Un quart d’heure plus tard, un autre «client», type intello. «C’est
simple, y a deux techniques avec eux», lance-t-il, sûr de lui, juste
avant d’entrer dans le bureau. «Le coup de boule ou le lèche-cul.
Je vais essayer la tactique faux derch, on verra bien.» Dialogue
du même genre, avec éclats de voix crescendo, en fonction de
l’avancée de l’affaire. Et un bilan mitigé: «Je ne suis pas sûr que
ça paie plus!»
Derrière la porte, dans le local où les agents viennent se consoler
entre eux après leurs expéditions dans la jungle urbaine, on
entend un bruit d’aspirateur, des filles qui gloussent, des bris de
verre et des voix d’hommes bien décidés à ne pas se laisser
malmener: «Maintenant qu’on sait ce que nos hommes politiques
pensent de nous!» Ça rigole, se défoule. Comme dans une
caserne après une journée de marche forcée. Devant, au guichet,
ça cause toujours macaron, disque et facteur humain.

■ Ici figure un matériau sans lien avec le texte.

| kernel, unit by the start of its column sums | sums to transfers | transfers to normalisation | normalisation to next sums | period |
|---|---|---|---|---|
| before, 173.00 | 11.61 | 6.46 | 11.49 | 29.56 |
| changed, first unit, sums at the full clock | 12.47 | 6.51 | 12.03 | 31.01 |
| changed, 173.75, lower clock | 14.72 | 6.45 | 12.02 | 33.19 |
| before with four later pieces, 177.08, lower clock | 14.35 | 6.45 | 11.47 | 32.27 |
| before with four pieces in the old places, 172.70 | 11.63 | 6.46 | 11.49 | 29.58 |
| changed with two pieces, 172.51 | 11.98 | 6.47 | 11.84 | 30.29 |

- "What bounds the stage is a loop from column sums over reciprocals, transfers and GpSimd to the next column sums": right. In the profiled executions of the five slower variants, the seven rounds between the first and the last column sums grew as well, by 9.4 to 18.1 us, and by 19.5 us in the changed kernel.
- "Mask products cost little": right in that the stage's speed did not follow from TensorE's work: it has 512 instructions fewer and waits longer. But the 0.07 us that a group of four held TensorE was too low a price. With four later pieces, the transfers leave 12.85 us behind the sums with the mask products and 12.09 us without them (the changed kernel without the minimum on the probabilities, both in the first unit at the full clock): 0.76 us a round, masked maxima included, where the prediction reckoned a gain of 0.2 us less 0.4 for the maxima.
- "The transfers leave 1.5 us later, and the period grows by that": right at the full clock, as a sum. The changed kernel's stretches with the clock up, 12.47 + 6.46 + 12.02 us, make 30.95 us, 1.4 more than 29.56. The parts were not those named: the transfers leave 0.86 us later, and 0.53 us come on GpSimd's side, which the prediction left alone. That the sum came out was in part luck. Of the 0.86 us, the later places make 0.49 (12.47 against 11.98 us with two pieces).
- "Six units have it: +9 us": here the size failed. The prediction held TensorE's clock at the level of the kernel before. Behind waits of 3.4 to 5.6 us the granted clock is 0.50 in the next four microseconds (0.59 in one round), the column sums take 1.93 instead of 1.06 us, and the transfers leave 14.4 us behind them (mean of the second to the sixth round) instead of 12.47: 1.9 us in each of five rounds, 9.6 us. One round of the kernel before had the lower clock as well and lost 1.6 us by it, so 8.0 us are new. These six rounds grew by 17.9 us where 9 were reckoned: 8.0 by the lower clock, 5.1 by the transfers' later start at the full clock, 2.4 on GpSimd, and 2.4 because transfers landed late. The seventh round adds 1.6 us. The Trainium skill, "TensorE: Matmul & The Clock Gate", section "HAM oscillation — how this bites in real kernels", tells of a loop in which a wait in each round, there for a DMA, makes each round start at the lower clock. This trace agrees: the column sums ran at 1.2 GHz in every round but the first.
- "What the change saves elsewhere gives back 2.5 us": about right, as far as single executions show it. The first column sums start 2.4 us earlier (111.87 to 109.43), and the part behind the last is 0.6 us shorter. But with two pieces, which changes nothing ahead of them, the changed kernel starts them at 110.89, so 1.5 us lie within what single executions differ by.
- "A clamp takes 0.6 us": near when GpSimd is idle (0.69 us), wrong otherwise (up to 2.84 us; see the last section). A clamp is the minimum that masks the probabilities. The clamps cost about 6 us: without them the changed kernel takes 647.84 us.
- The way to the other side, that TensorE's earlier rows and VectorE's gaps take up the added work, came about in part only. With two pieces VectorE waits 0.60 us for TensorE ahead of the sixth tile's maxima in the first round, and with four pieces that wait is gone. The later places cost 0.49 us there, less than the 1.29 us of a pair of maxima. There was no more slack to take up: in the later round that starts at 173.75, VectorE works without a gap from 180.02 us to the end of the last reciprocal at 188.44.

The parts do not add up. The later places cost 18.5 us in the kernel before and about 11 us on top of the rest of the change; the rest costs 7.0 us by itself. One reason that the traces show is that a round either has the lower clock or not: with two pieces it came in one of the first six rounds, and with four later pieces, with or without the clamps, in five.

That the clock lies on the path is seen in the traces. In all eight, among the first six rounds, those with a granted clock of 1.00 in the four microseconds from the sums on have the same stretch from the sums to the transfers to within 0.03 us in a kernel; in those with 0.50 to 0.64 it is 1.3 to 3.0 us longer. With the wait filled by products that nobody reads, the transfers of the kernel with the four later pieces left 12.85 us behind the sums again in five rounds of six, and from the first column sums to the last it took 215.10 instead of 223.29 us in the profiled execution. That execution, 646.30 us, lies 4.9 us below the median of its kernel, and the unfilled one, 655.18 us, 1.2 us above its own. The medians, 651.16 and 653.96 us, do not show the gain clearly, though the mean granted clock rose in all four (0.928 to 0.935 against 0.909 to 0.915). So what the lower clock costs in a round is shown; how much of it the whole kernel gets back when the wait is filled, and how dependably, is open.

«Autant se cogner la tête contre un mur!» crie un type en anorak
rouge en sortant du bureau. «J’étais en règle avec mon macaron
de quartier, mais le type n’a rien vu et il me colle! Je veux bien
aller chez le psy, en cure de désinto, en thalasso, mais faut faire
quoi? S’ils n’ont rien à foutre, y a des gens qui travaillent!» Et un
de plus sur le thème du boulot! Ce qui agace, mais alors
beaucoup, les agents vêtus de gris, harnachés comme des
robocops avec leur boîtier électronique à la ceinture. Le type à
l’anorak rouge revient aussi vite qu’il est parti. Trois minutes plus
tard, il ressort, sourire aux lèvres, en levant les bras: «Victoire!»
Il est de ces petits triomphes qui flattent l’ego et trompent
l’ennui.
Mercredi, 14 heures 30. Pas un rat en colère. Mais bon Dieu, que
fait la police? Où est passée la digne révolte du citoyen? Quatre
agents non conformes aux nouveaux critères d'engagement: un
Black, un Arabe, une femme et un Blanc (qui siffle), déboulent
dans l’escalier en éternuant. Ont-ils des primes de risques
«grands froids»?
A nouveau le brouhaha derrière la porte. Et ce bruit d’aspirateur.
Mais qu’est-ce qu’ils foutent? Soudain, un monsieur à l'accent
italien s’avance vers le guichet. Il parle avec le ton de ceux qui
respectent l’autorité, seulement, il vient trop tard. Il faut cracher
son venin dans les vingt-quatre heures si l’on veut espérer une
faveur. «Après, c’est dans l’ordinateur et on ne peut plus rien
faire.»
Il est suivi d’un Français qui avait fait tout juste sauf qu’il ne
savait pas que l’on n’a pas le droit de se garer deux fois de suite
dans la même rue. Puis, par un homme et une femme avec une
amende pour un scooter. L’homme: «C’est toi qui parle parce
que moi, je vais en buter un.» Docile, la femme commence, avec
ce qu’il faut de mensonges et d’hypocrisie pour faire plier l’agent
colleur. «Ah, vous êtes de la TV? Eh ben, vous êtes plus sympa
que vos collègues! Ils sont d’une arrogance en général… S’ils
croient que ça nous impressionne.» Sûr de remporter la bataille,
l’homme se lance: «Moi, je suis OK pour interdire les bagnoles. Je
ne la prends plus, c’est bien simple. Mais c’est quoi la logique de
coller les scooters et les vélos? C’est quoi que vous défendez
comme projet, là?» Silence de l’agent. «Ben, c’est-à-dire… C’est
pas notre projet. Nous, on applique. On est juste au milieu. Allez,
je vous la fais sauter. Ça ira pour cette fois.»